Please suggest, how I can:
- I think clover JSON Writer component is slow. What should i do to improve the performance?
- what are the default memory settings, I should change for better performance?
Thanks so much!
Prashant
Dear Prashant,
For such a large data sets, I would definitely recommend increasing of memory limit. In Designer, you can do that via Run → Run Configurations… → Java memory size. Please set it as high as possible, according to your hardware. In your case, I would recommend at least 4GB or 8GB if possible.
Beside that, you can try to experiment with properties of JSONWriter, with Cache size and Cache in Memory to be more specific. Try various values and how the values affect the overall performance. See the documentation page for more details about the properties:
http://doc.cloveretl.com/documentation/ … riter.html
If nothing from above helps please send me some run logs and the graph itself.
Kind regards,
I tried following… with 64GB ram on my machine… I increase JVM -Xmx size to 16384m and set cache in memory to true. Also cache size to 8GB.
Ran into following problems:
1. The json output is incomplete.
2. The cache size on json object gave error - cant set cache size more than jvm size
3. the performance is still the same.
where should i setup the jvm size? Run Configuration → Main or Run Configuration → Aruguments
Please see my notes:
1. Could you please describe the incomplete output? Some records are missing? How many? Is the output syntactically valid?
2. Cache size has no meaning if Cache in memory is set to true, please see more details is the documentation link I provided before.
3. Could you please send your graph and graph run logs?
Memory settings for the graph is set in Main tab, see the screenshot.
memory.png
Kind regards,
Thanks for your reply. I replaced the universaldatareader component with parallel reader and the performance improved 5 times
Please find answers to your questions INLINE
1. Could you please describe the incomplete output? Some records are missing? How many? Is the output syntactically valid?
>> the json structure is incomplete. syntactically invalid (missing the braces and elements, array etc…). Also, noticed it is not consistent behavior. if i reduce the number of input records, than the json are ok, otherwise
2. Cache size has no meaning if Cache in memory is set to true, please see more details is the documentation link I provided before.

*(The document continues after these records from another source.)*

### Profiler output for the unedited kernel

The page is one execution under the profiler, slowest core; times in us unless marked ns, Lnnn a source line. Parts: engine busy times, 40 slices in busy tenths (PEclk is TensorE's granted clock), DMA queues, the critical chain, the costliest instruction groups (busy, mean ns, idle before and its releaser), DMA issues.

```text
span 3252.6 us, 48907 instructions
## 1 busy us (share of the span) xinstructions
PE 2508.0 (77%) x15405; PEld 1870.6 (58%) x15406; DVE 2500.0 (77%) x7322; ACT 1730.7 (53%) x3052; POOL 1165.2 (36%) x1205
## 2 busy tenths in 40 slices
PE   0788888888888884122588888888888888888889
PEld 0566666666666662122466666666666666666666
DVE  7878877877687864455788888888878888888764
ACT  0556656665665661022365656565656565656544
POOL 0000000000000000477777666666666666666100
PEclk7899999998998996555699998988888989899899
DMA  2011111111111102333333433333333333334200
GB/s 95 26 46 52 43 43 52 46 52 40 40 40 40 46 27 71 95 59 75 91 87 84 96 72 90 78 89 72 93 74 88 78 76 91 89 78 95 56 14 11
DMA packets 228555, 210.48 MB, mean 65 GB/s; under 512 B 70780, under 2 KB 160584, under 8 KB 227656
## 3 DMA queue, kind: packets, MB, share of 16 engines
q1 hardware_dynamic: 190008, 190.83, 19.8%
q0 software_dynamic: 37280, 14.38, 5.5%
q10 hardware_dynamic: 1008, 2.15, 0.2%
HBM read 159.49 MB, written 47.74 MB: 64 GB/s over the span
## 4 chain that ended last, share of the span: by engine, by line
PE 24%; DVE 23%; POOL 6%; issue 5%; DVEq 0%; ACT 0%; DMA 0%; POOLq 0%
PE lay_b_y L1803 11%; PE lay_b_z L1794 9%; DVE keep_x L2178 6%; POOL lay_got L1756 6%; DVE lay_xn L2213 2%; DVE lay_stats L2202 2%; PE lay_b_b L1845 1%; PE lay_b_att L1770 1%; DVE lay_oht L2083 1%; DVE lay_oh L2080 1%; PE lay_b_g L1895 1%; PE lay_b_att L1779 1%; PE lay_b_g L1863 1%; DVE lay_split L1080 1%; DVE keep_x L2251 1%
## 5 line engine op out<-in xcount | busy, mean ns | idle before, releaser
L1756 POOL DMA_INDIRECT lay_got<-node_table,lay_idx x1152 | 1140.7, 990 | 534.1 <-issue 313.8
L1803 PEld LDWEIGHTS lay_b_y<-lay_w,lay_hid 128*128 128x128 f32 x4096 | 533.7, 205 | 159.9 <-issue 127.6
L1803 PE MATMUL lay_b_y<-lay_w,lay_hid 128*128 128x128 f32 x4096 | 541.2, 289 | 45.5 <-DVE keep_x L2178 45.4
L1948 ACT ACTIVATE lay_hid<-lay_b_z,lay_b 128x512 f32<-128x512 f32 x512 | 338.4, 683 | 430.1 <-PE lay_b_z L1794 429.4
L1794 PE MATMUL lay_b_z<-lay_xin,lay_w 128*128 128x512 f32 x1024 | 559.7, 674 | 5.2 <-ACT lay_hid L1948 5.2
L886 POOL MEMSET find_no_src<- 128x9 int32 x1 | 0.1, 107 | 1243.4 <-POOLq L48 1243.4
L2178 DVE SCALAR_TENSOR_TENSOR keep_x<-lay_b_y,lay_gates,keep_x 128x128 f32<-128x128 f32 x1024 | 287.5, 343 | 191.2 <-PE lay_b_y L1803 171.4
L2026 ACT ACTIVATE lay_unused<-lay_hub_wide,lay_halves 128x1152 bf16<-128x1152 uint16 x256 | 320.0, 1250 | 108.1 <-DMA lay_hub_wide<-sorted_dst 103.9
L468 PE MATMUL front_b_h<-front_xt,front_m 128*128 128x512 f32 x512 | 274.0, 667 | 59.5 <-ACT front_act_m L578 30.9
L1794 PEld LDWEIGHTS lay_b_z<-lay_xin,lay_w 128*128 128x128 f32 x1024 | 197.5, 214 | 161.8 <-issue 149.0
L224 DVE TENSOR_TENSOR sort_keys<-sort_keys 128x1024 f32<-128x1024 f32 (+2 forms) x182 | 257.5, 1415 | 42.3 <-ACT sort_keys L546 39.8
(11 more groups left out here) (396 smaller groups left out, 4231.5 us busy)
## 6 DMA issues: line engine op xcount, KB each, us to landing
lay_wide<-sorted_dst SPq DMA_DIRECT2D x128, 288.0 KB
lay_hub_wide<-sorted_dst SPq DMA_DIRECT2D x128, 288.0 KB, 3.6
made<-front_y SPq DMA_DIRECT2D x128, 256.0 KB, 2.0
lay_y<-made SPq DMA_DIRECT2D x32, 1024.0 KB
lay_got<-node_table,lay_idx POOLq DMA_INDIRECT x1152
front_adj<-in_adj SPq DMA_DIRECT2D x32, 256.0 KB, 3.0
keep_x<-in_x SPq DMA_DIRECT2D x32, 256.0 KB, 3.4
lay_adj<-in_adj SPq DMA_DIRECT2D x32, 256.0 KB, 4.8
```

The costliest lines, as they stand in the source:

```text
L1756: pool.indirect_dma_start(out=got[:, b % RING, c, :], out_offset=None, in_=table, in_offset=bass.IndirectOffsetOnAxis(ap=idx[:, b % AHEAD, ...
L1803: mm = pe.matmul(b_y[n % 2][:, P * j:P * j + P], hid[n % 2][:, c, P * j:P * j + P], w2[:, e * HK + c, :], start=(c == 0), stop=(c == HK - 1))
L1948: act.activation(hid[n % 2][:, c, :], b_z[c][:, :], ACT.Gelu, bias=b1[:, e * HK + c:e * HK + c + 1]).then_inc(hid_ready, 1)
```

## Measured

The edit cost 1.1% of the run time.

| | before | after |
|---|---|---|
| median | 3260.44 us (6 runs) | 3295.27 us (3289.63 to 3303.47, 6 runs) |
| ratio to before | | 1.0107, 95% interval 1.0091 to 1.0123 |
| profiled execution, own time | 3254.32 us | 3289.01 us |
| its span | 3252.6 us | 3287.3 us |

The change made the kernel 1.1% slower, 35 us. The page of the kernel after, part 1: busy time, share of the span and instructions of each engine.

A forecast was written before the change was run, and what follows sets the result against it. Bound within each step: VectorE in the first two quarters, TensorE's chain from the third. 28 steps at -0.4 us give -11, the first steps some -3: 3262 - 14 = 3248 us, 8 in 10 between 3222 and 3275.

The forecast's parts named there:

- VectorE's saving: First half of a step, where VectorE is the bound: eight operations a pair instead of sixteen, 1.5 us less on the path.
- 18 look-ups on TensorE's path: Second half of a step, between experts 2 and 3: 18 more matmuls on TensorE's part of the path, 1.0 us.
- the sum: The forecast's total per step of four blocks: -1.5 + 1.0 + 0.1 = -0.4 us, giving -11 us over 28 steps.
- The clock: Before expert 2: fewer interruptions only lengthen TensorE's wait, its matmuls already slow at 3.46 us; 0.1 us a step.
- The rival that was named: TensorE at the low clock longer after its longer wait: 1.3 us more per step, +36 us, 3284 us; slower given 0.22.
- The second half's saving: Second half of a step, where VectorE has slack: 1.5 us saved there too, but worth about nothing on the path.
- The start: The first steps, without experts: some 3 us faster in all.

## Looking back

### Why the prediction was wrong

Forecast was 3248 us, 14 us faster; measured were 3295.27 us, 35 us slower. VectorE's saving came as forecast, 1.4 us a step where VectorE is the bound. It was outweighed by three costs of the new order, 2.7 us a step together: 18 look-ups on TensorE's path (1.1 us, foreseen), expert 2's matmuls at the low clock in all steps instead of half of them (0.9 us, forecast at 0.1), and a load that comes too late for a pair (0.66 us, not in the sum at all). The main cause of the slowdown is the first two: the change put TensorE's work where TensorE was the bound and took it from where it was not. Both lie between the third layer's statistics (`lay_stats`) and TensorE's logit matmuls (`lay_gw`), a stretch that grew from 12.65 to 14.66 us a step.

3. Could you please send your graph and graph run logs?
>> attached please find the graph.
Memory settings for the graph is set in Main tab, see the screenshot.

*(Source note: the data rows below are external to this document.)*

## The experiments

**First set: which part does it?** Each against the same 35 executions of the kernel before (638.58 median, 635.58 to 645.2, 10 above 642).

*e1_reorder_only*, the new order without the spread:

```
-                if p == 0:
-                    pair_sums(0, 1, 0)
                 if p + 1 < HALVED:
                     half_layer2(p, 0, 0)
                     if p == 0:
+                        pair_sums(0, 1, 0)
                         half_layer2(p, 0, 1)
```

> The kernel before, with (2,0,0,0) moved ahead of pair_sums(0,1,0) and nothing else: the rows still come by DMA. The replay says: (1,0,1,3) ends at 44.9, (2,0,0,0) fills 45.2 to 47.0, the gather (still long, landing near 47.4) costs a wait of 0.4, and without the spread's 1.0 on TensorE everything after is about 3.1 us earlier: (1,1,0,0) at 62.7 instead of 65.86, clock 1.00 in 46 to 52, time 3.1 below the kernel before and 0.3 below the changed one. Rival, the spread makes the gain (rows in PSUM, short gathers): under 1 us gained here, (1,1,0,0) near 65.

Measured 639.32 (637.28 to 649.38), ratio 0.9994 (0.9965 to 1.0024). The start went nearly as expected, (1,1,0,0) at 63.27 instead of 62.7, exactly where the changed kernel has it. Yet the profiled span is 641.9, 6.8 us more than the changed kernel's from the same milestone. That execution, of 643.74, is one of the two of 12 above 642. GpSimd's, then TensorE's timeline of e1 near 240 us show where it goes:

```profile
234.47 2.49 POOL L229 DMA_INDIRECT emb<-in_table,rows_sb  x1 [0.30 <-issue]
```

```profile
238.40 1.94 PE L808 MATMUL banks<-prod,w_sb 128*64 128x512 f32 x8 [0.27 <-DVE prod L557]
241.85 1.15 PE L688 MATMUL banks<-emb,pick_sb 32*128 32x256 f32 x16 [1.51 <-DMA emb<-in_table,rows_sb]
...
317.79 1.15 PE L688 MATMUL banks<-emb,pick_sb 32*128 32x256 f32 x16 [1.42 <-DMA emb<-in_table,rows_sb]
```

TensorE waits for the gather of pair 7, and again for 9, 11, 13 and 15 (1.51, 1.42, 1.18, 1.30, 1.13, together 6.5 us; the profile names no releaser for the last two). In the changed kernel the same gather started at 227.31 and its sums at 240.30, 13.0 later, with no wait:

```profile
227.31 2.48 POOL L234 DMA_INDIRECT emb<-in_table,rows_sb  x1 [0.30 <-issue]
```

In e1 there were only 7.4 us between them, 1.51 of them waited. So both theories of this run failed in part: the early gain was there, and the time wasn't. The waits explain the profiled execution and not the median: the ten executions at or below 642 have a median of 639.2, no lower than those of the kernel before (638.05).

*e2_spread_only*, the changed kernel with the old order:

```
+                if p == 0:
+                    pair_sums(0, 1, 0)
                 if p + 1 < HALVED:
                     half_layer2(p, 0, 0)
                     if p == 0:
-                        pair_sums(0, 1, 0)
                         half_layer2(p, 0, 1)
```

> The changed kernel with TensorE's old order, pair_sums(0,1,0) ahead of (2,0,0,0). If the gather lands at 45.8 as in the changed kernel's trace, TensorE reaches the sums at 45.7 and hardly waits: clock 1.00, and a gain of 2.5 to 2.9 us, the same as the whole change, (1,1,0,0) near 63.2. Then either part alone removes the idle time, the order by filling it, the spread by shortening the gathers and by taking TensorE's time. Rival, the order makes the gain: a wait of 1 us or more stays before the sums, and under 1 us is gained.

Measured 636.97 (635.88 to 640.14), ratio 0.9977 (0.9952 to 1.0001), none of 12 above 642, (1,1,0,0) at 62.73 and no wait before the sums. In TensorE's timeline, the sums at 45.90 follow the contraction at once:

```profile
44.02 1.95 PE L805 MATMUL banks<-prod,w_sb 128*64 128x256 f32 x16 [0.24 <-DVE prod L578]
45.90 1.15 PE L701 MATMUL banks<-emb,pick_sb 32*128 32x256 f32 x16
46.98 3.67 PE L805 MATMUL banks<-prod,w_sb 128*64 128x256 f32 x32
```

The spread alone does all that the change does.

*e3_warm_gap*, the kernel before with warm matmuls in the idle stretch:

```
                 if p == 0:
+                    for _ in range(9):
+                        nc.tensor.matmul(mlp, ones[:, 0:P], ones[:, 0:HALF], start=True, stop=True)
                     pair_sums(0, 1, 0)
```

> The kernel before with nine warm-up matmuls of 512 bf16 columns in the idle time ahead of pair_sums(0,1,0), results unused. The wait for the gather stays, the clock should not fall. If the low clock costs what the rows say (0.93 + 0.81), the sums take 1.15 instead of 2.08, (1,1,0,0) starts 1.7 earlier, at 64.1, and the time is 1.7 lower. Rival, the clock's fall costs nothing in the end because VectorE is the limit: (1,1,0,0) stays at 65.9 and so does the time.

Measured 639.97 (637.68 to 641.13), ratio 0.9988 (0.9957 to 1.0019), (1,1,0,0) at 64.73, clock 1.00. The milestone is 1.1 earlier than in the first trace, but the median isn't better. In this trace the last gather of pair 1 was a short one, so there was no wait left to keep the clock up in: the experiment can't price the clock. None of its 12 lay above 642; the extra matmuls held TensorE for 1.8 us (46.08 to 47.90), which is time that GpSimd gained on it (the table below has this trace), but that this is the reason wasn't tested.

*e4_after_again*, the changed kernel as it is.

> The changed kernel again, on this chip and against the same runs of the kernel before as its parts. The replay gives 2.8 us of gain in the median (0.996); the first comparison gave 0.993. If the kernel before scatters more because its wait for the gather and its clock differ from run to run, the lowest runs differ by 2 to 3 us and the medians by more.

>> yes i have provided 32GB to the attached graph
Hello Prashant,
If the incomplete output is produced by a graph run which has ended with error then the situation is understandable, writing has ended in the middle of the process as well. But if the incomplete output is produced by a successful graph run then it is of course an error and we should search for the reason. So which situation is it, please?
Another possible reason could be not enough space in the output location. Do you think it is possible?

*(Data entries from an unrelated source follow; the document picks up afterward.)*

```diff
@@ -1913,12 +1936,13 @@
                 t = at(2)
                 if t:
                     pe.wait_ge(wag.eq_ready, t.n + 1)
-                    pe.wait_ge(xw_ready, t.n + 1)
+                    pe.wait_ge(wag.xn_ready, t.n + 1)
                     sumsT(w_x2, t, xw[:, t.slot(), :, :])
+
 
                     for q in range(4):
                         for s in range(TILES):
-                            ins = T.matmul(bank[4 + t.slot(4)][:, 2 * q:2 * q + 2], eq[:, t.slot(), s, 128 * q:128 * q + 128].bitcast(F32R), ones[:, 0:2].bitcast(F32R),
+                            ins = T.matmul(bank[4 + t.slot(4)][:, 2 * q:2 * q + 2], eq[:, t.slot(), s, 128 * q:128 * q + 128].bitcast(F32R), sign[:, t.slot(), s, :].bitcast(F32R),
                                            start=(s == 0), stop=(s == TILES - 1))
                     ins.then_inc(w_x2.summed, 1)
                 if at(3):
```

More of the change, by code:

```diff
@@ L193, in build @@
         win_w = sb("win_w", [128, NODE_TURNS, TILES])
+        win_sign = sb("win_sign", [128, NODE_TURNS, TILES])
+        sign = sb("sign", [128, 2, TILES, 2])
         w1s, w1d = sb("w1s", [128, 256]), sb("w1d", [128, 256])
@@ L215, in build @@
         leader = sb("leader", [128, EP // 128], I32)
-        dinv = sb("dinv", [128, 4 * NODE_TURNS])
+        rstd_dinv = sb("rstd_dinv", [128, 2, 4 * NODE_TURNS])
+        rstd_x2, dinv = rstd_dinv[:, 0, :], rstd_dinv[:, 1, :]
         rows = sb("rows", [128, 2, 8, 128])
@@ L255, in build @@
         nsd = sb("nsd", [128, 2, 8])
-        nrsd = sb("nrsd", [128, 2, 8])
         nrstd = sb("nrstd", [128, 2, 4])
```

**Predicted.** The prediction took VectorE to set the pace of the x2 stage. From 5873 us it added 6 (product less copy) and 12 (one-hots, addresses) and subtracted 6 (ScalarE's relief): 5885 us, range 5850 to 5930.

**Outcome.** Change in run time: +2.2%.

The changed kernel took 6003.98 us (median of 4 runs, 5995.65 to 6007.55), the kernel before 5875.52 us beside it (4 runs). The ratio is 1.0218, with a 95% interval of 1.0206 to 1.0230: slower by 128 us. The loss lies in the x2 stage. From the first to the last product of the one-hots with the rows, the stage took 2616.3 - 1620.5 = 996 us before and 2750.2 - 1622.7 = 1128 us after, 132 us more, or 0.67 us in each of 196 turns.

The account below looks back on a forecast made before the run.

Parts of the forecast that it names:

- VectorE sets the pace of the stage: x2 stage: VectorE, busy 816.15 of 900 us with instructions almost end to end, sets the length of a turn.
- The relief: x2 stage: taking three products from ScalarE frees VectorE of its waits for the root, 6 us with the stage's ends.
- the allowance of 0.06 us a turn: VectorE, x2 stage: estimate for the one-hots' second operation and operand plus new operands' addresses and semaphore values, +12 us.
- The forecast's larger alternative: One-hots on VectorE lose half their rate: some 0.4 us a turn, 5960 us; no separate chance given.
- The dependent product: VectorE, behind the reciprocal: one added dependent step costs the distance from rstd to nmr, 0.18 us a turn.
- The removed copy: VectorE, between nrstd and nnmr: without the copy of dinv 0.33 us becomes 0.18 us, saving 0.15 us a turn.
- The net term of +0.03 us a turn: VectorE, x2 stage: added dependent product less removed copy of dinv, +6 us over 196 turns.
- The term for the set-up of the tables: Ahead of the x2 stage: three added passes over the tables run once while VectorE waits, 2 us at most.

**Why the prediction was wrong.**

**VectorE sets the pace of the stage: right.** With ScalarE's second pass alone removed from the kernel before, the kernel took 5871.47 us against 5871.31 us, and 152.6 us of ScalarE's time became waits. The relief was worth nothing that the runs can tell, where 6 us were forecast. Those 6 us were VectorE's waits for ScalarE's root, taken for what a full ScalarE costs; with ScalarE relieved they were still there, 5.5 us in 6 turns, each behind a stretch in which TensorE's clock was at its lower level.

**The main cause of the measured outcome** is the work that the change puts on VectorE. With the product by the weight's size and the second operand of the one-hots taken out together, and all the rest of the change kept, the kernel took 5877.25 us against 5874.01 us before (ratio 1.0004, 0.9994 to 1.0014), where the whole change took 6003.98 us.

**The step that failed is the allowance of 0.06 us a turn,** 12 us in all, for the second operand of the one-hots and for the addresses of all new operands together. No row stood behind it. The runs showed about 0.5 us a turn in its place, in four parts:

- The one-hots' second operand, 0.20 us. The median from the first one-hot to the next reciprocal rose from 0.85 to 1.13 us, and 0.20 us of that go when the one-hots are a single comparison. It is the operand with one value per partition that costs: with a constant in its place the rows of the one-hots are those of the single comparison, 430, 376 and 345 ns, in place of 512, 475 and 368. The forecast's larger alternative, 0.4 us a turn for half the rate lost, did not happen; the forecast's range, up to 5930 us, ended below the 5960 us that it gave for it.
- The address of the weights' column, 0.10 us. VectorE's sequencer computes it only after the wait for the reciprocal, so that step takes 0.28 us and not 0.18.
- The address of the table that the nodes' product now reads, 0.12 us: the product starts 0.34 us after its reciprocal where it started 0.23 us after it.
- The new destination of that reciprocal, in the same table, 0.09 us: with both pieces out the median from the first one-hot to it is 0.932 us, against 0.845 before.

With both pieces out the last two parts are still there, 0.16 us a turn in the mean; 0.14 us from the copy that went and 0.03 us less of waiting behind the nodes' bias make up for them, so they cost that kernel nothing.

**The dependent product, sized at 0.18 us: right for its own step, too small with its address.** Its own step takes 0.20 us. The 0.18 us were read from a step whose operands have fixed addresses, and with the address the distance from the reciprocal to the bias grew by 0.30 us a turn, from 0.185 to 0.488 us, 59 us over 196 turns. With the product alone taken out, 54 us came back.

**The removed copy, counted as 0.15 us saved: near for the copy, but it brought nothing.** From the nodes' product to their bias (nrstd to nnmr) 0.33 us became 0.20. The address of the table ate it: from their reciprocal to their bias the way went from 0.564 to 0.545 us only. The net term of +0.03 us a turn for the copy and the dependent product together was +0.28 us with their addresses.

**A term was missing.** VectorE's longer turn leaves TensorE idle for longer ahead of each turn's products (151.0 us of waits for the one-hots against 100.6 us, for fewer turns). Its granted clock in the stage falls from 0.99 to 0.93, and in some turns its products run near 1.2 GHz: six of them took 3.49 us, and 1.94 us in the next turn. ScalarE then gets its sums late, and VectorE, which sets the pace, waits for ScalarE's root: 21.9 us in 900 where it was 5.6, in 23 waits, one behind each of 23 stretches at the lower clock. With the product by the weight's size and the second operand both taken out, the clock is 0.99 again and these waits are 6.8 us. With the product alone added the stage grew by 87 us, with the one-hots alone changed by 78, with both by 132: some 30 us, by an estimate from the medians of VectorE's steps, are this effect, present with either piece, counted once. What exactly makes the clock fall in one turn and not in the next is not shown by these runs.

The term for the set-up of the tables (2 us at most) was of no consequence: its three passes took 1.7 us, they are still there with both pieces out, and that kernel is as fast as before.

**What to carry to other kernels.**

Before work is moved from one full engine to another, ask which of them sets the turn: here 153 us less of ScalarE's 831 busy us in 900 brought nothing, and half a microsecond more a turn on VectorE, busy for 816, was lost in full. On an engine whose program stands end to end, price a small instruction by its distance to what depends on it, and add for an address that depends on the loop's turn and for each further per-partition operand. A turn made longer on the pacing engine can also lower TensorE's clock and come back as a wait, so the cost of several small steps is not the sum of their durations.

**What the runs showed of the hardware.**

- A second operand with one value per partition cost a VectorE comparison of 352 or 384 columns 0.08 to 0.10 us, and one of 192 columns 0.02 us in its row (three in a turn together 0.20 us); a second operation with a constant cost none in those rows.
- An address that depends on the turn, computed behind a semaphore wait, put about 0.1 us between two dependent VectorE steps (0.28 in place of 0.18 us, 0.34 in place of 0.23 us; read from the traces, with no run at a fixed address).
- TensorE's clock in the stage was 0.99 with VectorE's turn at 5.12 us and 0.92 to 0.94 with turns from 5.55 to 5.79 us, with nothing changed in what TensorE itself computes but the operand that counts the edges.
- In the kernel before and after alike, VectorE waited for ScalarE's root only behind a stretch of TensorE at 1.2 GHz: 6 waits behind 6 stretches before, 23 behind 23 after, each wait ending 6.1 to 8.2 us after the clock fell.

Regarding the memory setting, JSONWriter needs also some free space for storage of it’s internal structures so it is possible that, in the worst case, even 32GB may not be enough with 22GB of input data. In this case, please turn off the Memory in Cache again and make sure you have enough space on HDD where CloverETL stores temp files.
And the last thing, please try to replace FastSort components with ExtSort. FastSort may be extremely memory (and CPUs and HDD performance) demanding sometimes which could lead to slow performance with not enough free memory. And with such a large data input as yours, this situation is quite possible. Could you please send me some of your graph run logs so we could see where the bottleneck is?
Kind regards,
I will try adding more RAM - 64GB. I was trying to pass zip or gzip input file instead of the large csv file. But, clover throws exception like - ’ not a valid stream’ Any ideas?
i will provide you the graph with more details tomorrow.
thanks
prashant